Real seismic data analysis:
  Original window: 6000 samples (30.0 seconds)
  Sampling rate: 200.0 Hz
  Start value: -2.186170e-04 m/s²
  End value: 6.388503e-05 m/s²
  → Discontinuity: 2.825020e-04 m/s²

✅ Best practice: ALWAYS taper before:
   - Computing spectra
   - Filtering
   - Differentiating/integrating
   - Cross-correlating

⚠️  Exception: When analyzing the full continuous record with proper DC removal.

💡 Notice: Same tapering principles from toy problems apply perfectly to real data!

Summary: Theory Meets Observation¶

We started with toy problems using simple sinusoids to understand:

Fourier transform decomposes signals into frequencies
Time domain ↔ Frequency domain are equivalent views
Integration divides spectrum by frequency (suppresses high freq)
Differentiation multiplies spectrum by frequency (enhances high freq)

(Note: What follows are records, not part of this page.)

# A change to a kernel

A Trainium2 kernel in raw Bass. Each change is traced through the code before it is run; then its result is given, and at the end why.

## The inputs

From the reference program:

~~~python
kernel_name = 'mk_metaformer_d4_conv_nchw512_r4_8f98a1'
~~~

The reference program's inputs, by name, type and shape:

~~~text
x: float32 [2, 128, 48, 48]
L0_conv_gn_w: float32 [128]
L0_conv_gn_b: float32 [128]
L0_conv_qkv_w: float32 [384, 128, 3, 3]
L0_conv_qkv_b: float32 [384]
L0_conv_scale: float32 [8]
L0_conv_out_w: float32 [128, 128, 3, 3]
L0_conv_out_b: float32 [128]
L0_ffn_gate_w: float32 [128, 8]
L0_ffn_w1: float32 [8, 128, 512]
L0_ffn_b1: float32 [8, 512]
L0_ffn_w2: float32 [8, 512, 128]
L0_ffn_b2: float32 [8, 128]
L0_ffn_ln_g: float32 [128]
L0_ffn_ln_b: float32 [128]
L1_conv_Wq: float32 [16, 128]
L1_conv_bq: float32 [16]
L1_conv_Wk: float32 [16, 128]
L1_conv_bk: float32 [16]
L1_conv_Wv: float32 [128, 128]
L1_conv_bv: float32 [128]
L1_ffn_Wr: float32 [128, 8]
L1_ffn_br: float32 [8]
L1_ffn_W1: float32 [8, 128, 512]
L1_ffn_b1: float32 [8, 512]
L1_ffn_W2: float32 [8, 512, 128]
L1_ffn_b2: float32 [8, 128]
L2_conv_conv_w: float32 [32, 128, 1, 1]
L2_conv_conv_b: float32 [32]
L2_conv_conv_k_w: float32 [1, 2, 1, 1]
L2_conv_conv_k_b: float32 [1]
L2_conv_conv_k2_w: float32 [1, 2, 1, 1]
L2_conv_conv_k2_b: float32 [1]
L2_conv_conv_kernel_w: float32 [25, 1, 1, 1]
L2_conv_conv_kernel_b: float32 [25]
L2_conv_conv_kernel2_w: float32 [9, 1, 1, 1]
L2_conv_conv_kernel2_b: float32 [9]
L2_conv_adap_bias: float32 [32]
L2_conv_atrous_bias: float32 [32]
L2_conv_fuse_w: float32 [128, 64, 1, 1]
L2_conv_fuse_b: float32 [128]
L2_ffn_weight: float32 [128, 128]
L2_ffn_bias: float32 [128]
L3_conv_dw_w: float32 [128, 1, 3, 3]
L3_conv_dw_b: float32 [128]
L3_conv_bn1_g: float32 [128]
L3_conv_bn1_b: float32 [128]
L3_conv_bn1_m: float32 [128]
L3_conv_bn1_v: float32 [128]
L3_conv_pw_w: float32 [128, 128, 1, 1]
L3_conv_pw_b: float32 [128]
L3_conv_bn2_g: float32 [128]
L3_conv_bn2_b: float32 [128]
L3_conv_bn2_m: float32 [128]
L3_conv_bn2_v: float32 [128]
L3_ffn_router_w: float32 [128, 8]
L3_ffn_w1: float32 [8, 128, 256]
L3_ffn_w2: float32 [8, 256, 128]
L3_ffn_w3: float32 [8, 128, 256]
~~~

Then we applied these concepts to real seismic data:

Downloaded earthquake recordings from IRIS
Removed instrument response to get ground motion
Integrated acceleration → velocity → displacement
Analyzed spectral content with Fourier transforms

Key Takeaways:

Same physics in toy problems and real earthquakes!
Frequency analysis reveals what simple time-domain inspection cannot
Choice of ground motion unit (acc/vel/disp) depends on application:
- Engineering (building response) → Acceleration
- Long-period seismology (Earth structure) → Displacement/Velocity
- Magnitude determination → Often velocity or displacement

Next Steps¶

In future notebooks, we’ll use these Fourier analysis skills for:

Filtering: Isolating specific frequency bands (body waves vs surface waves)
Spectrograms: Time-frequency analysis of dispersive waves
Transfer functions: Relating input to output through Earth’s structure

The Fourier transform is your most important tool in seismology - master it!